Liquidez do FGTS é alternativa para garantia de renda

Os bilionários recursos do fundo são a única fonte de poupança, ainda que forçada, para milhões de trabalhadores

Notas & Informações, O Estado de S.Paulo

28 de março de 2020 | 03h00

A incerteza quanto à duração dos efeitos da pandemia de covid-19 na economia é fator agravante para a saúde financeira das empresas e, principalmente, para a segurança alimentar de milhões de trabalhadores sob risco iminente de demissão e perda de renda. Não serão poucas as empresas, sobretudo as pequenas e médias do setor de serviços, mas não só, que sucumbirão à limitação de circulação de pessoas por tempo indeterminado, medida rigorosamente necessária para a preservação da saúde de todos, em especial dos idosos e doentes crônicos.
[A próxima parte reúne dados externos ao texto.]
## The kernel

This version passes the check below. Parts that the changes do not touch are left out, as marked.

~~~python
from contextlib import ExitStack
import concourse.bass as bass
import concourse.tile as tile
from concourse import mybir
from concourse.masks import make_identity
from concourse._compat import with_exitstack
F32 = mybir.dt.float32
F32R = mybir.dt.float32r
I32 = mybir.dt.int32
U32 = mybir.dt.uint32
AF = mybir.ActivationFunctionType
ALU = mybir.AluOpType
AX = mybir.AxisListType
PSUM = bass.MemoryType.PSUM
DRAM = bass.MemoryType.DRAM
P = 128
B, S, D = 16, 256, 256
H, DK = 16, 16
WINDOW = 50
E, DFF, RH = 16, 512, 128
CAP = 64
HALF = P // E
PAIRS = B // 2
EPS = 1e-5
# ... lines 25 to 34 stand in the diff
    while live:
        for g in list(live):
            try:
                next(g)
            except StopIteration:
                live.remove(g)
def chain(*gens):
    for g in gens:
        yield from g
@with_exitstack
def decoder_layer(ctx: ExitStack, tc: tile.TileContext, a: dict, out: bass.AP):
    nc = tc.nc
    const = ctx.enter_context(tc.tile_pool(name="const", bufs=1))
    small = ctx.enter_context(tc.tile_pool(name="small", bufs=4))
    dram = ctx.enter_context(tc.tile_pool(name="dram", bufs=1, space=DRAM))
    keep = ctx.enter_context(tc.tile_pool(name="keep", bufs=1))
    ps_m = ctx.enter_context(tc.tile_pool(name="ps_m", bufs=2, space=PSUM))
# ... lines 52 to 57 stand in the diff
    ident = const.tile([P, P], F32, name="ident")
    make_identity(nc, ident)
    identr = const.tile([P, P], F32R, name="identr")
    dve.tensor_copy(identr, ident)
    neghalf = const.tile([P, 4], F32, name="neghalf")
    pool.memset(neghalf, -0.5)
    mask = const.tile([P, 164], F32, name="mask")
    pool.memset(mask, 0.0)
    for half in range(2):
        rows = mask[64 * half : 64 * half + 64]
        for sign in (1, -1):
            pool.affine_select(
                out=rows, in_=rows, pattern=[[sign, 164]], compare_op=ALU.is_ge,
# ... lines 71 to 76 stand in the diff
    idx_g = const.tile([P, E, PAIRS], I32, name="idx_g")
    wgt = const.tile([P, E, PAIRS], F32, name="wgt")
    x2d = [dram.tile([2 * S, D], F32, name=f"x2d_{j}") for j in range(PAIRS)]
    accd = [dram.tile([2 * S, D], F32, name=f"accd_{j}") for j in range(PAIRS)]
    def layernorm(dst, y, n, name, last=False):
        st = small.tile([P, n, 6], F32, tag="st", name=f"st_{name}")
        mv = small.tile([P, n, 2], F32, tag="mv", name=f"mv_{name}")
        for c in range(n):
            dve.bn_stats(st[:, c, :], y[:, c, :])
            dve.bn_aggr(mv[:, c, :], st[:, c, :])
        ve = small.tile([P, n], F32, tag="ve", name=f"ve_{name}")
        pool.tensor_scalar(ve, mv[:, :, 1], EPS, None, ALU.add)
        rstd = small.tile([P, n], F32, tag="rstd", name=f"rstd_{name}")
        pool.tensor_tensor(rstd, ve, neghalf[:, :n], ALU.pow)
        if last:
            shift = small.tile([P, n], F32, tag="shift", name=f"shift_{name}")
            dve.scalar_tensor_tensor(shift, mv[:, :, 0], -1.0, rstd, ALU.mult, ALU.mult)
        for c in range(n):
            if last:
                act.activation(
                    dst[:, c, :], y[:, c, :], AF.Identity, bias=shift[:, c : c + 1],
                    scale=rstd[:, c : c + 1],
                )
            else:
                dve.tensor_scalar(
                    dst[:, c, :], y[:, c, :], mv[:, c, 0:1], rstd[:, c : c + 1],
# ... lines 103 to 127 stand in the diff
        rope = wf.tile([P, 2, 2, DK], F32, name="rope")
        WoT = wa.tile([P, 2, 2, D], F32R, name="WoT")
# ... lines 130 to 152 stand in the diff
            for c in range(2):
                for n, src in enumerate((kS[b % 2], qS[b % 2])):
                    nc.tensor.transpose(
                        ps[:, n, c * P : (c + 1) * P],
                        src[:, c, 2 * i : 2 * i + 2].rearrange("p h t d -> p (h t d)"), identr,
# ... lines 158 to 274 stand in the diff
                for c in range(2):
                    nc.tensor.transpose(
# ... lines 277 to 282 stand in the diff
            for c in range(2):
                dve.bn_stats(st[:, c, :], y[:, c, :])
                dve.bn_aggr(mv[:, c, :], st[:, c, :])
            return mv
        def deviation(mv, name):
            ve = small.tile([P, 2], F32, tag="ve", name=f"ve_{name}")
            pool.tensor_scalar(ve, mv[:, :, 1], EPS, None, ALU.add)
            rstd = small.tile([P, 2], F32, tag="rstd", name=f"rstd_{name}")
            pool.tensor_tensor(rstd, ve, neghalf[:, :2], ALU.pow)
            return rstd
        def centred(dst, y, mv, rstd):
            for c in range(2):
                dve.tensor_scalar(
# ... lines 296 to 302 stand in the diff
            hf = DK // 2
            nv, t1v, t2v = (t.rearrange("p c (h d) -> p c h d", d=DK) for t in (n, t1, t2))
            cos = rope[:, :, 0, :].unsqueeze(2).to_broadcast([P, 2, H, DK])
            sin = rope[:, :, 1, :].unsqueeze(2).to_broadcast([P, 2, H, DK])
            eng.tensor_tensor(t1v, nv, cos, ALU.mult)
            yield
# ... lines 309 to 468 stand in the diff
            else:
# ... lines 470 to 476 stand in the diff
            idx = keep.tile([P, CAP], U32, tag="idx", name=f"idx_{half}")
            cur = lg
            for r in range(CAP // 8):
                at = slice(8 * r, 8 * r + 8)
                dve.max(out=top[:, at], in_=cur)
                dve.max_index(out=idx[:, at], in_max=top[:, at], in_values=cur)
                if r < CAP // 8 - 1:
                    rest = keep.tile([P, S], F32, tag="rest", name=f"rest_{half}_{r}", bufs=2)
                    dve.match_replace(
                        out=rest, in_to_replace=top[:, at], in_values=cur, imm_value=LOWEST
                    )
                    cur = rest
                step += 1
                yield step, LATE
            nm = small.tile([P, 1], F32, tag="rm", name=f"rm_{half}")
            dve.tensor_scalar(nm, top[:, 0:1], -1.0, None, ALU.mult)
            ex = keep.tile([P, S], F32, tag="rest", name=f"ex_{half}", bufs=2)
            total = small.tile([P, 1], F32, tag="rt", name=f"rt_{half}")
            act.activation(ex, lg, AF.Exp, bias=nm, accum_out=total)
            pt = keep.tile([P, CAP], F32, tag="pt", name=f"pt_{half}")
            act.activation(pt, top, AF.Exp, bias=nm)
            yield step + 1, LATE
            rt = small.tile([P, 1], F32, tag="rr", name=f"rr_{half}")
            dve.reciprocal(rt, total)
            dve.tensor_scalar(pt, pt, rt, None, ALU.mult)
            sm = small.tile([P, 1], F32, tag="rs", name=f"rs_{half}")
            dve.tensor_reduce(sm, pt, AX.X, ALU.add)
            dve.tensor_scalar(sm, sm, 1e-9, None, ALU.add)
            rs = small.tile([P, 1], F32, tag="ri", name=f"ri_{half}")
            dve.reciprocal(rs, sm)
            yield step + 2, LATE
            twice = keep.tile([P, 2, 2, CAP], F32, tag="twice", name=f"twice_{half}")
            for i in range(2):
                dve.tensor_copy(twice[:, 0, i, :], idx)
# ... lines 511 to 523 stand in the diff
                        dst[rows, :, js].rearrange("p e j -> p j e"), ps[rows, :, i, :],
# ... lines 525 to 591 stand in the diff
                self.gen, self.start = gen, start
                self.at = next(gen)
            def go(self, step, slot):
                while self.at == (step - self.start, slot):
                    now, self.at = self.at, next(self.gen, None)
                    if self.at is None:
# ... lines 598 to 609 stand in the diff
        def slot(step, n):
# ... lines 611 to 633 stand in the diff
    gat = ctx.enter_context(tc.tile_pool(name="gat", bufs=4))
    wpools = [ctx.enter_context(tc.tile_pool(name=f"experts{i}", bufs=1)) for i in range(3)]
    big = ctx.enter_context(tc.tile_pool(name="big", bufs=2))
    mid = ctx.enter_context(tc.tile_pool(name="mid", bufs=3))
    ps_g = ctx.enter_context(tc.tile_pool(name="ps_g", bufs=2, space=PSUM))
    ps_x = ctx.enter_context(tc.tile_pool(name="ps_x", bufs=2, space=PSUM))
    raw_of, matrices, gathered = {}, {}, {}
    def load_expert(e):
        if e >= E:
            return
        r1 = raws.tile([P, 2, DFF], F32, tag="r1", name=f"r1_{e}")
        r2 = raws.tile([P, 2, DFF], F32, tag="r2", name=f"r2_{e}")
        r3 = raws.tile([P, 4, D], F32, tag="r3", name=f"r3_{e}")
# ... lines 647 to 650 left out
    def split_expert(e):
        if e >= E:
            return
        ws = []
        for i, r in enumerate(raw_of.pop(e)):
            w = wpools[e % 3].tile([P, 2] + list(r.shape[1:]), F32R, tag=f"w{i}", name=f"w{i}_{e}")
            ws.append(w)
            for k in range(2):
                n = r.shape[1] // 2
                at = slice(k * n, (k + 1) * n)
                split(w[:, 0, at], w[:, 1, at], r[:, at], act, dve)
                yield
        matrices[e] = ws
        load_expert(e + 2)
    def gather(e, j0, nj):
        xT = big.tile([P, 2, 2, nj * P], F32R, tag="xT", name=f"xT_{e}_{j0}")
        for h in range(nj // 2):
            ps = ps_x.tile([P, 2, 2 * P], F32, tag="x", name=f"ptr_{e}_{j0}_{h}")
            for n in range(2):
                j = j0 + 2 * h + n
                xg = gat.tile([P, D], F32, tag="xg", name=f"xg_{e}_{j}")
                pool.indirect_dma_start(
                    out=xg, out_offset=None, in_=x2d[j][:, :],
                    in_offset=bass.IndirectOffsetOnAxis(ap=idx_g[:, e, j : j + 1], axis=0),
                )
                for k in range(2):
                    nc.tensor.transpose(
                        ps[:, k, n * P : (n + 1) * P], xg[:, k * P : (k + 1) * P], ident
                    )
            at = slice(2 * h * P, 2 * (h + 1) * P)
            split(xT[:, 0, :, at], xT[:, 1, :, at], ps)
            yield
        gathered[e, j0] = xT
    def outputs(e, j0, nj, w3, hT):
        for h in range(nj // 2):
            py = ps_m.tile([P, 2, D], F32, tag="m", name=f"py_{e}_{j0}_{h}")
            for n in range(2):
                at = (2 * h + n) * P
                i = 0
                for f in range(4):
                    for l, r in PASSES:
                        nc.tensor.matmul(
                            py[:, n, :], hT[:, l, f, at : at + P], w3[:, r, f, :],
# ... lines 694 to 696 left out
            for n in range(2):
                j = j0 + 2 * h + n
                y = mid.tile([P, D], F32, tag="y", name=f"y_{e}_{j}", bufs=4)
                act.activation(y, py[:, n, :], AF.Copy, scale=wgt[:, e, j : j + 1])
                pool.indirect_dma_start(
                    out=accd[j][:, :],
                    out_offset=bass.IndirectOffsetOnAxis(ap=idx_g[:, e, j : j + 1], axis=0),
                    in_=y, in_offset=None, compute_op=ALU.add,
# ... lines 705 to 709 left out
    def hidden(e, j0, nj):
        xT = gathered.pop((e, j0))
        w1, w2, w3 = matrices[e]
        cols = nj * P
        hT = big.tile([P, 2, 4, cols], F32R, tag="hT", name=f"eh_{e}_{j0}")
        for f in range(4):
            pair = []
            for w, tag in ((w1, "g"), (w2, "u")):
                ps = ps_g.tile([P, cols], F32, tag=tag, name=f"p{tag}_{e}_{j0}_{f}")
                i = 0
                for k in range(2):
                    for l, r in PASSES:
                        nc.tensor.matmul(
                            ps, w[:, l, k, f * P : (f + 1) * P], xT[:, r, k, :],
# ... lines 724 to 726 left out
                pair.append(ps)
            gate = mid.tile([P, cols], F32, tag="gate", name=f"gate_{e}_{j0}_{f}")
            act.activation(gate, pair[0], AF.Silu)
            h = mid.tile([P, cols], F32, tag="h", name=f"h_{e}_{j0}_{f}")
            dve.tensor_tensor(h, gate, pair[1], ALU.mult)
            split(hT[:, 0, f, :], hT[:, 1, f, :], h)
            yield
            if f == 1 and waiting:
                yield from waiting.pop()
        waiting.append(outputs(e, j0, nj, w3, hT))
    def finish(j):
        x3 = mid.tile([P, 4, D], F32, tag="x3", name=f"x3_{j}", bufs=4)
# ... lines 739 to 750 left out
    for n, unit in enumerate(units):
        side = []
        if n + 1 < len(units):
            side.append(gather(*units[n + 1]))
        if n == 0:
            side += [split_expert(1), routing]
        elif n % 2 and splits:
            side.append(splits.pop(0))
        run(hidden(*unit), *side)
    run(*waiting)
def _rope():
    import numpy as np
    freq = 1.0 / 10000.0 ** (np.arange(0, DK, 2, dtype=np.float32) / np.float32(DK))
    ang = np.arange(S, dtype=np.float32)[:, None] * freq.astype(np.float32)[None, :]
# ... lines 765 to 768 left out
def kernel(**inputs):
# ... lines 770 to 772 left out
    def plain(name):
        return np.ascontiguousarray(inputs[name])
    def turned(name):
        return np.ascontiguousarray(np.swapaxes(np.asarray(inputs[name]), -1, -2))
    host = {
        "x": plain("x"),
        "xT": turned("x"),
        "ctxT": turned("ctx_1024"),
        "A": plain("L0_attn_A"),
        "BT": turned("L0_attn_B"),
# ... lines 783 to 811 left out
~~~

Recentemente, o governo federal apresentou algumas medidas de estímulo à atividade econômica e à manutenção de parte da renda dos trabalhadores mais vulneráveis neste período de crise. A iniciativa do Ministério da Economia é positiva, mas muito aquém do necessário. Um grupo de empresários argumenta que a recuperação econômica do País no período pós-pandemia demandará a elaboração de “um novo Plano Marshall”, alusão ao plano de recuperação da Europa no pós-guerra.
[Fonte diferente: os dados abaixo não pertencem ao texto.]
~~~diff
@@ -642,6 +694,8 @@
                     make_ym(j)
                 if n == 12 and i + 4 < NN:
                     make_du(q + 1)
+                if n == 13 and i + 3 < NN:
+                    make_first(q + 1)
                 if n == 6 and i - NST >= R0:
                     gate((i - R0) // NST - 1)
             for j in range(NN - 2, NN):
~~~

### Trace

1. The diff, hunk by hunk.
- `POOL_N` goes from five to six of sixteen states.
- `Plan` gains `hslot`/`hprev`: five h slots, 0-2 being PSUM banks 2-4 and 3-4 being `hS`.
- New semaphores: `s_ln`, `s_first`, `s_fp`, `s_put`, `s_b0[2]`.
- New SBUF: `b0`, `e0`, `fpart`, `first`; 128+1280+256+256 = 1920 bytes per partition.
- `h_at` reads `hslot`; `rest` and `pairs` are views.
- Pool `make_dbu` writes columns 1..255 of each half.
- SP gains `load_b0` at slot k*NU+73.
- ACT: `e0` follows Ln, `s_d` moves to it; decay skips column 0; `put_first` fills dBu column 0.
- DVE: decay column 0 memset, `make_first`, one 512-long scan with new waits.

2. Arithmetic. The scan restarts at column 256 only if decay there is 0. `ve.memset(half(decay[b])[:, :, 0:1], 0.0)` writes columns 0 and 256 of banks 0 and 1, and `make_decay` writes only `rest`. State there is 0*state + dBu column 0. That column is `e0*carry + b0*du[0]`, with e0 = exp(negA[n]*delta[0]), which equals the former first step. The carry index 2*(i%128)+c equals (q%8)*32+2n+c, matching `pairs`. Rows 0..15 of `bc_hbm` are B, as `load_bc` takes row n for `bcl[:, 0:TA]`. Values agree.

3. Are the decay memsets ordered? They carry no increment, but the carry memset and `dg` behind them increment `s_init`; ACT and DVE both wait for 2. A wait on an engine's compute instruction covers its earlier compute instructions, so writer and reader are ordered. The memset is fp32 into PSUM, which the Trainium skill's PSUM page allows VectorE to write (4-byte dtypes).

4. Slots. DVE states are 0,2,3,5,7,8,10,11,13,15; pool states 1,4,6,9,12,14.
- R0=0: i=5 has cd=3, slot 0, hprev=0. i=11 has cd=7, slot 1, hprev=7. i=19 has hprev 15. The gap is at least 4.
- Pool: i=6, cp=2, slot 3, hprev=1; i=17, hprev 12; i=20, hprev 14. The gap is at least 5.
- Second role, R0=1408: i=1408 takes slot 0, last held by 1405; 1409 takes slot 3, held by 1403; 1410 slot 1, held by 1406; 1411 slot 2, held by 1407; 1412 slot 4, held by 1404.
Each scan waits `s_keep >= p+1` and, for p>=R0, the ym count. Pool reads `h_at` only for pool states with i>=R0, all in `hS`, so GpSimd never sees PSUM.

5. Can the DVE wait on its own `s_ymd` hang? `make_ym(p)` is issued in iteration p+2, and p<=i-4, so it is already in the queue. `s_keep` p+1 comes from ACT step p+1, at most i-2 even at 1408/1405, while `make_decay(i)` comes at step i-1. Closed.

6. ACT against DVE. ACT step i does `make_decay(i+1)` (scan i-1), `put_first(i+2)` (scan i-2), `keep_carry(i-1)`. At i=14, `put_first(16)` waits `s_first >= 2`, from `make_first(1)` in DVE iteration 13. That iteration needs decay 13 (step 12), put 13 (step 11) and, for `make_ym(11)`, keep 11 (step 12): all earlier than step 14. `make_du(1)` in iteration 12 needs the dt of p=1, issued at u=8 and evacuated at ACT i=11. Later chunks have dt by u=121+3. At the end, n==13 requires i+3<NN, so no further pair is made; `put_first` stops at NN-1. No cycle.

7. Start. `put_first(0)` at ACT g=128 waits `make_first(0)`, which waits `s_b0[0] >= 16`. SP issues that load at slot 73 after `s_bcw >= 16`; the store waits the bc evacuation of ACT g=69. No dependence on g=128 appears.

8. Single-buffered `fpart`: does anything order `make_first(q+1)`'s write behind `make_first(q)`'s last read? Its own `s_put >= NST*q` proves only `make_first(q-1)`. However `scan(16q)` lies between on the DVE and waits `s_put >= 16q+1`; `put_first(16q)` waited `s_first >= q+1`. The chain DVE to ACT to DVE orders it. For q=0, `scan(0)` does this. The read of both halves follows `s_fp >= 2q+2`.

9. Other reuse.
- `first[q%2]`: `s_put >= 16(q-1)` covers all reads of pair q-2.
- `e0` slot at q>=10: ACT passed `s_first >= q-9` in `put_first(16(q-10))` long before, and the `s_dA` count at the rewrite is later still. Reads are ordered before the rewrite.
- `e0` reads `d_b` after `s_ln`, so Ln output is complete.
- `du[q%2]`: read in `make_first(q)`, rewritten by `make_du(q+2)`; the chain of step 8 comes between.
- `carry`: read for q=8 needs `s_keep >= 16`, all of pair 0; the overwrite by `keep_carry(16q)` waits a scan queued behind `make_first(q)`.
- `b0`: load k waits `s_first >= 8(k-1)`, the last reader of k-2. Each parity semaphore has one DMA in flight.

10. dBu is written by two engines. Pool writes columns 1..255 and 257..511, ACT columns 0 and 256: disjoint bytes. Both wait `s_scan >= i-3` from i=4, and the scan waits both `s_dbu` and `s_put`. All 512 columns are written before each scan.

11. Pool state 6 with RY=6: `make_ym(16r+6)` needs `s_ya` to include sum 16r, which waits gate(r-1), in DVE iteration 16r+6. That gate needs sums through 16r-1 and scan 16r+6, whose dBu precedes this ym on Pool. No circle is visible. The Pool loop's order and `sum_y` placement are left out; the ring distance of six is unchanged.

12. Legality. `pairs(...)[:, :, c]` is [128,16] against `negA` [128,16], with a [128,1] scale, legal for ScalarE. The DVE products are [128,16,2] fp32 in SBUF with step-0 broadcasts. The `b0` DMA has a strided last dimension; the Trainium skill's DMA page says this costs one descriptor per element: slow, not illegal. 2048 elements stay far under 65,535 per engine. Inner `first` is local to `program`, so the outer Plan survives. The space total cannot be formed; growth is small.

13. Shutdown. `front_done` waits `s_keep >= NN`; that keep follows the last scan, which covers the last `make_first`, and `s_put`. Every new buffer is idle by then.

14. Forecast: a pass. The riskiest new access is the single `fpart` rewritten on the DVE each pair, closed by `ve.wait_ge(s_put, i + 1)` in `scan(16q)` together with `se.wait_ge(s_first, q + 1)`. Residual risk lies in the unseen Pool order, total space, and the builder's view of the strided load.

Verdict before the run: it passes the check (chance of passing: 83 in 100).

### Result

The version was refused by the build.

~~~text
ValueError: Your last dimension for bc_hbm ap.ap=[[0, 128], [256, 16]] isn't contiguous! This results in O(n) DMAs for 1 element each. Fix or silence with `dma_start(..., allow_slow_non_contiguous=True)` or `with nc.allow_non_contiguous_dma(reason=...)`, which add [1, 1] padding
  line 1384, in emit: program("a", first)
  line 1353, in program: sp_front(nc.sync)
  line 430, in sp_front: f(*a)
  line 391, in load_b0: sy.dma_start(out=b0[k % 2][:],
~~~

Outra medida poderia ser a liberação dos recursos do Fundo de Garantia do Tempo de Serviço (FGTS), um ativo de R$ 100 bilhões em caixa. A ideia foi defendida pelo economista Pedro Fernando Nery em recente artigo publicado no Estado (Devolvam o FGTS!, publicado em 24/3/2020).

Se aprovada, a medida seria aplicável a 30 milhões dos 37 milhões de contas ativas no fundo, excetuando-se os funcionários das estatais, beneficiados pela estabilidade, e os trabalhadores com maior renda. “Se R$ 100 bilhões do FGTS fossem distribuídos entre esses 30 milhões de trabalhadores”, defende Nery, “teríamos algo como R$ 3 mil (por trabalhador). É possível, então, pagar um salário mínimo para cada um por três meses, ou R$ 1.500 por dois meses”.
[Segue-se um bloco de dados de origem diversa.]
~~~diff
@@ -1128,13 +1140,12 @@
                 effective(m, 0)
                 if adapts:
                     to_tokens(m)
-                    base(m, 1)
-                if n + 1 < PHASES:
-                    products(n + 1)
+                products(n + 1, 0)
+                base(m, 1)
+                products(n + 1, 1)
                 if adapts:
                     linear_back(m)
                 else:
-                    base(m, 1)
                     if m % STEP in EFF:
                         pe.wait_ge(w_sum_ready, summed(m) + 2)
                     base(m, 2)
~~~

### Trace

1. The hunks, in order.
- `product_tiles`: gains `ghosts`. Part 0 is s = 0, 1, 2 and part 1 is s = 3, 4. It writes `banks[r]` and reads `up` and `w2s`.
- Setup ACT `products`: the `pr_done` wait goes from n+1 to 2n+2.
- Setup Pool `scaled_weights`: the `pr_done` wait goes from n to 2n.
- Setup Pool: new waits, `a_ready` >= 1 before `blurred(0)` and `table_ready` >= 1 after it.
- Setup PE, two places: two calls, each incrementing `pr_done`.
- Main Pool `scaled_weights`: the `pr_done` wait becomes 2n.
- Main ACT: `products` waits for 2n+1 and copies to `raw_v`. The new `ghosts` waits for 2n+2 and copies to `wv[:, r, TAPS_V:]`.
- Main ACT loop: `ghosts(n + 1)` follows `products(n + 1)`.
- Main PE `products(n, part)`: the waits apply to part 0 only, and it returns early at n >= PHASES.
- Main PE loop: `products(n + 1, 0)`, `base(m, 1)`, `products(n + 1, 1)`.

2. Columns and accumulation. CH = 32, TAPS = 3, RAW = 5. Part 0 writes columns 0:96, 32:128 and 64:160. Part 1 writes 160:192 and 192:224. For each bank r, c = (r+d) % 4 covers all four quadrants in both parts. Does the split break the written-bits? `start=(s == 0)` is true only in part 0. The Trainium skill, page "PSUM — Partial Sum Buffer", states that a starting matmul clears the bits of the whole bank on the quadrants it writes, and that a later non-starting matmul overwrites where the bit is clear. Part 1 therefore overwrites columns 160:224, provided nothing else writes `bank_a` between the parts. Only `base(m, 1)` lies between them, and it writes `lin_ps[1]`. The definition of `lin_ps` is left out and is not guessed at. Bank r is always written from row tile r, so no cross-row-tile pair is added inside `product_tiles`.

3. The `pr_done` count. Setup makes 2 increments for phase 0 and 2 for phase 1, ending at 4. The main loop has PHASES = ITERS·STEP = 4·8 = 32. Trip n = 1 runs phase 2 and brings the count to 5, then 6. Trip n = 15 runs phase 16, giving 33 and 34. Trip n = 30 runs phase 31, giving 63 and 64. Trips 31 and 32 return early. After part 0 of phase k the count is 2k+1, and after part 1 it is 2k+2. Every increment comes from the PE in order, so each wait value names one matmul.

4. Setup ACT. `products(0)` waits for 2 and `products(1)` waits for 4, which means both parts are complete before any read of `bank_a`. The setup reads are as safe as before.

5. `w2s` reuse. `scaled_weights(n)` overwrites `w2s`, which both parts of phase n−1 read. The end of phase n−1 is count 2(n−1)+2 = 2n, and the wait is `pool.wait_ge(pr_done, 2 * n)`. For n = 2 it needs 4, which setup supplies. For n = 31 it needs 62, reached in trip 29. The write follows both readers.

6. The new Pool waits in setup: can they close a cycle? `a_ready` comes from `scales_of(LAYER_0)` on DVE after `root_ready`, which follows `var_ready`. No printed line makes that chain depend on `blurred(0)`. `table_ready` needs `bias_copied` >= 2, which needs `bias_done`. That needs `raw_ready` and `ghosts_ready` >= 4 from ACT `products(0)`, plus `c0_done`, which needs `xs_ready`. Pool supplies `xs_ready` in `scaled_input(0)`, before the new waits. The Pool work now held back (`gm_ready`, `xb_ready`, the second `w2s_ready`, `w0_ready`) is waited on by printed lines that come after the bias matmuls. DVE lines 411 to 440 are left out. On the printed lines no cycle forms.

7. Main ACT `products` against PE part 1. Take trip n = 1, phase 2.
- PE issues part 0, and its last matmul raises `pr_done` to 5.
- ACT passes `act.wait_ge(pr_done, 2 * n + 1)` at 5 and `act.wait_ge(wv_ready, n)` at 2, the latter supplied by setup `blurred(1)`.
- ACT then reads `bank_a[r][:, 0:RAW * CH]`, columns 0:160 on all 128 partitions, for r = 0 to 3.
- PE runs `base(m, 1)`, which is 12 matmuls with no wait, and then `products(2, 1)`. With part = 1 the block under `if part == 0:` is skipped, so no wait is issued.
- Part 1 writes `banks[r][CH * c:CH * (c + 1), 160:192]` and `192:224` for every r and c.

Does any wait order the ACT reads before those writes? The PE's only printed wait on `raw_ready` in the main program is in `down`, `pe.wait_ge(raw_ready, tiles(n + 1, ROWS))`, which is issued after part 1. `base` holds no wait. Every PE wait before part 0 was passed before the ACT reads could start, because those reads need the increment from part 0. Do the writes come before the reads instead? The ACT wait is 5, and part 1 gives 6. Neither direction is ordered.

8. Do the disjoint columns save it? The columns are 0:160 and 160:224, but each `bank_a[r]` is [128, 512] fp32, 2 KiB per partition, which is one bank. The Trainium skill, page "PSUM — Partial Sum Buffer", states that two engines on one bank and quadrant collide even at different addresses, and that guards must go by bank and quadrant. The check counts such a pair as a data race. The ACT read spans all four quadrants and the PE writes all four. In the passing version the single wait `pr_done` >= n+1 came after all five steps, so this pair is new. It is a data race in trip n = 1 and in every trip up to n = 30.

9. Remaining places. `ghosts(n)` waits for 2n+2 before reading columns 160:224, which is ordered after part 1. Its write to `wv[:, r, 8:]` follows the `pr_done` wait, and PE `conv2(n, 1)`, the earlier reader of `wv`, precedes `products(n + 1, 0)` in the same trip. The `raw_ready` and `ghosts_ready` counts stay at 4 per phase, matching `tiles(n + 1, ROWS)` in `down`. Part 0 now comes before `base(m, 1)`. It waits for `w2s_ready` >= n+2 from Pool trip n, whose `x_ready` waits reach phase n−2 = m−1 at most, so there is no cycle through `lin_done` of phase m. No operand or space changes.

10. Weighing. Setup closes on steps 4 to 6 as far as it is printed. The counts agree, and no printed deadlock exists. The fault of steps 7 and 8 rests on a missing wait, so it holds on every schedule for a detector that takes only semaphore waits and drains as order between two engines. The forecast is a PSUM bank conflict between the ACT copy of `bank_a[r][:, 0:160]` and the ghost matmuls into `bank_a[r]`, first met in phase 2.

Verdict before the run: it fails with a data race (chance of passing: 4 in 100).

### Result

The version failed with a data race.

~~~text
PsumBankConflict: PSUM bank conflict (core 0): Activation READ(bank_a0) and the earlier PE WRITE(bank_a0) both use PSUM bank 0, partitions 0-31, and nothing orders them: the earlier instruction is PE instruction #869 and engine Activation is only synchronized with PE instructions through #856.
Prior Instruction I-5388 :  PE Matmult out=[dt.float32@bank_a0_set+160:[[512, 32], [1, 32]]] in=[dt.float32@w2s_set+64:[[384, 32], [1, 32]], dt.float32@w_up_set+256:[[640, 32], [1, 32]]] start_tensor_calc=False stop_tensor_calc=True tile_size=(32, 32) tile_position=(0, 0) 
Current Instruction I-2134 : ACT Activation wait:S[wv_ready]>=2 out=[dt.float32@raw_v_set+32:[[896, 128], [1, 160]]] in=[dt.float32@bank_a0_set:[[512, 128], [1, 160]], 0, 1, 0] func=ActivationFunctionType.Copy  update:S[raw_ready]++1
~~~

A proposta é sensata. Os bilionários recursos do FGTS são a única fonte de poupança, ainda que forçada, para milhões de trabalhadores, mas não estão disponíveis para uso imediato quando situações extraordinárias, como a que ora o País atravessa, impõem a necessidade de uma “garantia” da renda a fim de evitar uma crise que, antes de tudo, poderá se alimentar. Hoje, os recursos do fundo são usados fundamentalmente para financiar empreendimentos imobiliários. Não há momento mais propício do que este para que o Congresso Nacional estude com atenção a flexibilização das regras de saque do FGTS.